„imm cologne" vom 19. bis 25. Januar in Köln: Deutsche mixen ihre Möbel

„imm cologne" vom 19. bis 25. Januar in Köln
Deutsche mixen ihre Möbel

Stilmix heißt das Schlagwort der diesjährigen Internationalen Möbelmesse „imm cologne". „Die Menschen mixen eigenständig verschiedene Stile miteinander. Dabei ist alles möglich und alles erlaubt“, sagte Dirk-Uwe Klaas, Hauptgeschäftsführer des Verbandes der deutschen Möbelindustrie (VDM), bei der Eröffnung der Möbelschau am Montag in Köln.
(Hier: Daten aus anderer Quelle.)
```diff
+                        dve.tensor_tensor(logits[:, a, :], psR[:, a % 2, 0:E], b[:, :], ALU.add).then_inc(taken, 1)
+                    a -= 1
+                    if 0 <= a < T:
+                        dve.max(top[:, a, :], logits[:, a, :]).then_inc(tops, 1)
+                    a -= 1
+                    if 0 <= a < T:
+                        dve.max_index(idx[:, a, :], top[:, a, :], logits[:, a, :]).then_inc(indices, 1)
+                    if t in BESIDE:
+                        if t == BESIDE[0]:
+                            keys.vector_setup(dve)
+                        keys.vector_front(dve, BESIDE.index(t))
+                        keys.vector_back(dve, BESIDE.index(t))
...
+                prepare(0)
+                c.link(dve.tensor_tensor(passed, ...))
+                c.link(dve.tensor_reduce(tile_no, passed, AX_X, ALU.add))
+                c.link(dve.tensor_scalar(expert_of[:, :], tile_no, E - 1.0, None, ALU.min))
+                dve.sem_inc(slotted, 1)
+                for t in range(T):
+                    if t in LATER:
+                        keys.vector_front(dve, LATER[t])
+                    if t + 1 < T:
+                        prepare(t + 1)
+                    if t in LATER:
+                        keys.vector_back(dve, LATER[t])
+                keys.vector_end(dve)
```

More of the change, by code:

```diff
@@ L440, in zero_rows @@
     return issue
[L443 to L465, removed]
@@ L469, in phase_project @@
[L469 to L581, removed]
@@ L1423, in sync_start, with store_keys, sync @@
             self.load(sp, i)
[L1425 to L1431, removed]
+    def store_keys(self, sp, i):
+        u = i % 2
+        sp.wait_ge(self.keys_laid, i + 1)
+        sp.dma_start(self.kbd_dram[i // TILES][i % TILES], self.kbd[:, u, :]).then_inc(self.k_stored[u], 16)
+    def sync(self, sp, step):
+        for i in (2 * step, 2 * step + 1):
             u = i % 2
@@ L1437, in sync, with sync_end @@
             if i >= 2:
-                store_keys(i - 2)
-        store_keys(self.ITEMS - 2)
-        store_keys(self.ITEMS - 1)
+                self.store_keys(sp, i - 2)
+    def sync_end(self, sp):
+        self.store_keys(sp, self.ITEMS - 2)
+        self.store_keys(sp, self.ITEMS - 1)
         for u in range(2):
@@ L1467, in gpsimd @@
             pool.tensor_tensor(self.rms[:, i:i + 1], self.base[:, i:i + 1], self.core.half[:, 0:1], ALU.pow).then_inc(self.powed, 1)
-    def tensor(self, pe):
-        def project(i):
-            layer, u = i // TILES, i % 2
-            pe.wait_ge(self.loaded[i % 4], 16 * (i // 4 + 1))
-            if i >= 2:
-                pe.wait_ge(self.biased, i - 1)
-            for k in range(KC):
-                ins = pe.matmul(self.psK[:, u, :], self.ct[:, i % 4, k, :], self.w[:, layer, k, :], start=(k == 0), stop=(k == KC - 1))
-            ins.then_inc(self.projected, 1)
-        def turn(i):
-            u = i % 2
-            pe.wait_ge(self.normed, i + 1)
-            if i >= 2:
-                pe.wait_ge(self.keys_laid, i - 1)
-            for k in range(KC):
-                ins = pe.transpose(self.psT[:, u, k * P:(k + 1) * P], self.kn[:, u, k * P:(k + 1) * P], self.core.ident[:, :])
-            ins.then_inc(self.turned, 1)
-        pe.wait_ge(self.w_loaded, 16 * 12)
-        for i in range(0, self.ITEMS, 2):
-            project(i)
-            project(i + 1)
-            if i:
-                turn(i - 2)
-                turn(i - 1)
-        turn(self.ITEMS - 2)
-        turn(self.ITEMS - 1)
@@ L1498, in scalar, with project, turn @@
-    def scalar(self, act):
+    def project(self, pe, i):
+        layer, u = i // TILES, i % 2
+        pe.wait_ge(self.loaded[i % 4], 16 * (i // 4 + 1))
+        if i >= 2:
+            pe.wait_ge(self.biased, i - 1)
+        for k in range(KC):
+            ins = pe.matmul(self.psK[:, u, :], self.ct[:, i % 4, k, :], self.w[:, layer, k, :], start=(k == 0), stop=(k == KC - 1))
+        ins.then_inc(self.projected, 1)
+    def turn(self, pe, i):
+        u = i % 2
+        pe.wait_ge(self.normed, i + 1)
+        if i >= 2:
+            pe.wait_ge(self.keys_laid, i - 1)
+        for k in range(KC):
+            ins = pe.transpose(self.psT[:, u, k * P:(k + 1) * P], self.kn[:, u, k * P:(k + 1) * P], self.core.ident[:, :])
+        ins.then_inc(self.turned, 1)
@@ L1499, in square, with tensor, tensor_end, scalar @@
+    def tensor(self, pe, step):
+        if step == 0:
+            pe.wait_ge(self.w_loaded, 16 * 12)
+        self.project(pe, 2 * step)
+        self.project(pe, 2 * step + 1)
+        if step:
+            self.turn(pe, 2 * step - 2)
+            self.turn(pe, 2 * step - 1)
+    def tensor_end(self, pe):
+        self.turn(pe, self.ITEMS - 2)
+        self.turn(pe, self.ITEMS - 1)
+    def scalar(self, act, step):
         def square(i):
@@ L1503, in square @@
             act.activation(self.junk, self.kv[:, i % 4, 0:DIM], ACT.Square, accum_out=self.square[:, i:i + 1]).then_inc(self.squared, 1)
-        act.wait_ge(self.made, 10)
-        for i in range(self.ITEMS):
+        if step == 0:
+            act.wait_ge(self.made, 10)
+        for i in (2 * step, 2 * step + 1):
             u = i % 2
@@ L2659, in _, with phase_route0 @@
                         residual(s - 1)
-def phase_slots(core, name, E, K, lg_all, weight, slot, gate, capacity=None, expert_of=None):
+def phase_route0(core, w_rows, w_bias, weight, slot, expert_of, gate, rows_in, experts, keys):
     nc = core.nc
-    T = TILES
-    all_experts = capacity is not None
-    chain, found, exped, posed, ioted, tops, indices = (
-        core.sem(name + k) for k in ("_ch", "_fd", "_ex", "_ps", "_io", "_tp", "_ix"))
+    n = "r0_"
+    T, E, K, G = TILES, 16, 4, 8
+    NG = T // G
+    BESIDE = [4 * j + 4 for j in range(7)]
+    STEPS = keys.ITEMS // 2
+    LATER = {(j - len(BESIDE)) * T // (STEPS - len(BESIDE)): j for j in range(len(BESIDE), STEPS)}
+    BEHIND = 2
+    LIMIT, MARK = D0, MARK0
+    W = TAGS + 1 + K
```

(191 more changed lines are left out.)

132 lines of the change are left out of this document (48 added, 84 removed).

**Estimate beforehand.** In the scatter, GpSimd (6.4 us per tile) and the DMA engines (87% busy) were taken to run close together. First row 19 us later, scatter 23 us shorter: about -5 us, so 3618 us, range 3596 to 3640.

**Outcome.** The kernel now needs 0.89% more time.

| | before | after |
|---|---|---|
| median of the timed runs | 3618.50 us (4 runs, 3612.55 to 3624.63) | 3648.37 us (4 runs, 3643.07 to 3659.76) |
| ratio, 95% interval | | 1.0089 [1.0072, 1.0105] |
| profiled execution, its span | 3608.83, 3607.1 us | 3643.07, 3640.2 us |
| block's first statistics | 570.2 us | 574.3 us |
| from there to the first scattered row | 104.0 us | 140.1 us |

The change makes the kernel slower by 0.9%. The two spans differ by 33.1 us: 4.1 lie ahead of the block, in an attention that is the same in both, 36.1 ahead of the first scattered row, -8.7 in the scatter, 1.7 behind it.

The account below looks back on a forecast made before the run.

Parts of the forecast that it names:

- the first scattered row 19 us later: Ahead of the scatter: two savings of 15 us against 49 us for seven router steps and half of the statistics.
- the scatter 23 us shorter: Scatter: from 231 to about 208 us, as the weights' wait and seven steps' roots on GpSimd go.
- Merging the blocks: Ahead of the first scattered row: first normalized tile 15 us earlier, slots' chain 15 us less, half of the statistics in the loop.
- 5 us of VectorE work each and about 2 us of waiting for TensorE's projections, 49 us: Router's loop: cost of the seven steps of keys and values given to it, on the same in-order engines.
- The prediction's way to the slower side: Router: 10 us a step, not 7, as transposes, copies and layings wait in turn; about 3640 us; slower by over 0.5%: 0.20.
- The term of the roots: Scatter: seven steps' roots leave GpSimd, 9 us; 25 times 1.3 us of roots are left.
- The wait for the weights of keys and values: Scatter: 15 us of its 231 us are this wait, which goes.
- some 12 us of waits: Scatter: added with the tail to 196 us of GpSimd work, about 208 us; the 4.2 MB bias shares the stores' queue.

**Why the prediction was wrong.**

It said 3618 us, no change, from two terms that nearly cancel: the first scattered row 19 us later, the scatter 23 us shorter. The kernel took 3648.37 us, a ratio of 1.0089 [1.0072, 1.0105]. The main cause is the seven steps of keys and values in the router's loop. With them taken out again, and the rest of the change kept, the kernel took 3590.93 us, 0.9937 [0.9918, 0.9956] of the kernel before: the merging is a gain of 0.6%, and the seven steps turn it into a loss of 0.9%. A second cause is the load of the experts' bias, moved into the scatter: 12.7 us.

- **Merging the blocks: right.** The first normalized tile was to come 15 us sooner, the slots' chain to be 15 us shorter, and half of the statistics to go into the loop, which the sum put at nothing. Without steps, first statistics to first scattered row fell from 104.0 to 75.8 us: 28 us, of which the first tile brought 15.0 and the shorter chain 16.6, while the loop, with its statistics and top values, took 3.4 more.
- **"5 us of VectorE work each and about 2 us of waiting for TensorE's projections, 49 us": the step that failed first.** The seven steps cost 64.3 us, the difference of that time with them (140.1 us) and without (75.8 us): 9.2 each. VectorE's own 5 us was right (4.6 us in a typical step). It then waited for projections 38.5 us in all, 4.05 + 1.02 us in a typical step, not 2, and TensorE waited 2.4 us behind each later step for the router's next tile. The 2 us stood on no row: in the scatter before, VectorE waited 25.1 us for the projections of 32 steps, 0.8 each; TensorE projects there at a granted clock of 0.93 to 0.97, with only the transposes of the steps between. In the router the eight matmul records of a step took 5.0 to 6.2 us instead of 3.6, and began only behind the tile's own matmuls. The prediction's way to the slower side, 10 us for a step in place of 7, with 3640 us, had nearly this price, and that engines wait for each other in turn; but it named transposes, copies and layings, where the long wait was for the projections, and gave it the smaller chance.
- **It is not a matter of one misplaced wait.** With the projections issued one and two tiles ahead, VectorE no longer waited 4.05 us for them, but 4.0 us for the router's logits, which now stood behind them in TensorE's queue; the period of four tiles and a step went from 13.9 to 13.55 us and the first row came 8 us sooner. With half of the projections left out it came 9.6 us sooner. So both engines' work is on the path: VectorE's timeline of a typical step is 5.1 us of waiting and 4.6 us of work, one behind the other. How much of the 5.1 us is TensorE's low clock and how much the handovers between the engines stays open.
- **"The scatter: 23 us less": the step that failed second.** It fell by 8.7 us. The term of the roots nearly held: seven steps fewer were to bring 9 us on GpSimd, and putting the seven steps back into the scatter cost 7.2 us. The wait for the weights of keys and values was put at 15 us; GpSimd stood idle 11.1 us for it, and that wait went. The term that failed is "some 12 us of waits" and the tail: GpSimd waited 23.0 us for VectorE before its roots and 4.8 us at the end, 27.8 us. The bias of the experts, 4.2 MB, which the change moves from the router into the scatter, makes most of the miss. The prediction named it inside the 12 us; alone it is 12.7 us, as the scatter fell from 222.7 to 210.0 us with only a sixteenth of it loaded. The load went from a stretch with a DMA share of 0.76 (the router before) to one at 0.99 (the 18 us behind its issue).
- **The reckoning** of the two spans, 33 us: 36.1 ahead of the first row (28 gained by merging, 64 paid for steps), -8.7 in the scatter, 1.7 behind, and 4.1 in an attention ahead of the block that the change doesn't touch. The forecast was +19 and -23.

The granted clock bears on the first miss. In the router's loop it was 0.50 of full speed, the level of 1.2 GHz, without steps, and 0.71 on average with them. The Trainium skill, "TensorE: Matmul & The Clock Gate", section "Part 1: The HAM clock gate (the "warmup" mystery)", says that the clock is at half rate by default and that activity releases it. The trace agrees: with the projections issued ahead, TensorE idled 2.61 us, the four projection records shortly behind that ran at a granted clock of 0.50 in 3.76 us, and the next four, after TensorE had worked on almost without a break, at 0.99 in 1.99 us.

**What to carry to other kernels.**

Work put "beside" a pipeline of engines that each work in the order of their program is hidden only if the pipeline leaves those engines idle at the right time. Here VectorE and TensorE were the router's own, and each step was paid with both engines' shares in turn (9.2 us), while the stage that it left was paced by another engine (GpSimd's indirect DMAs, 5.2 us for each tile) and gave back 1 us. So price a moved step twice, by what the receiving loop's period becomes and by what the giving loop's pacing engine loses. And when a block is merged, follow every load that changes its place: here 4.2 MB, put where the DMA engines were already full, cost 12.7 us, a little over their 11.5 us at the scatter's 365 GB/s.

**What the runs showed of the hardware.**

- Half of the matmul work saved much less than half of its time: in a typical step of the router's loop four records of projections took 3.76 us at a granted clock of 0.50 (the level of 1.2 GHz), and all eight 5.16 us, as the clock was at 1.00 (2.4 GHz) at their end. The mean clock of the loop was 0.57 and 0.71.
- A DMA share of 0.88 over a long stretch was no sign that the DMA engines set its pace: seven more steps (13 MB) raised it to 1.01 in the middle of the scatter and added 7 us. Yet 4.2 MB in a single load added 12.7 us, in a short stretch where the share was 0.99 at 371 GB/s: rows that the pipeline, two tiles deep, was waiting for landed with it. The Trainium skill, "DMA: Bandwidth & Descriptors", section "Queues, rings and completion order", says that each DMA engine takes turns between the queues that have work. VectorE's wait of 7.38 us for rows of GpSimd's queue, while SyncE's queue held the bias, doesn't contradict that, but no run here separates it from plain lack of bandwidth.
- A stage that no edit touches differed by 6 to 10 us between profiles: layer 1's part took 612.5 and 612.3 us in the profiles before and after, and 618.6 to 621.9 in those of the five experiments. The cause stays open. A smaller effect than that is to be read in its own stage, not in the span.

HB KÖLN. Neben dem japanischen Beistelltisch aus Lack kann demnach auch die geerbte Jugendstilkommode stehen. „Der Verbraucher mischt Geschmacksbilder aus verschiedenen Kulturen, die exotisch anmuten“, erklärt VDM-Trendspezialistin Ursula Geismann. Die knapp 1 400 Aussteller aus mehr als 50 Ländern greifen bei ihren Neuheiten sowohl auf indische und orientalische Akzente als auch auf chinesische Elemente zurück. „Orange- und Rottöne sind auch sehr gefragt“, sagt Geismann. Möbelstücke würden nur einzeln neu gekauft und dann mit der vorhandenen Einrichtung kombiniert.

Bei den Materialien sind laut VDM keine Grenzen gesetzt. Junge Designer experimentieren mit klassischen Massivholz-Möbeln und neuerdings mit Kunststoffelementen, die man als „rettendes Brett“ aus dem Schwimmunterricht im Freibad kennt. „Aus diesen verschiedenfarbigen Kunststoffen werden Sessel und Tische hergestellt, die ausgesprochen flexibel und leicht sind“, so Geismann.

Der Grund für diesen Stilmix-Trend: „Die Menschen wollen auch in ihrer direkten Umgebung ihren individuellen Lebensstil ausdrücken“, sagt Geismann. Wichtig dabei sei allerdings die Funktionalität und die Bequemlichkeit von Möbeln. „Eine Couch soll heute nicht nur eine Couch sein, sondern auch Liege und durch abklappbare Seitenteile verbreitert werden“.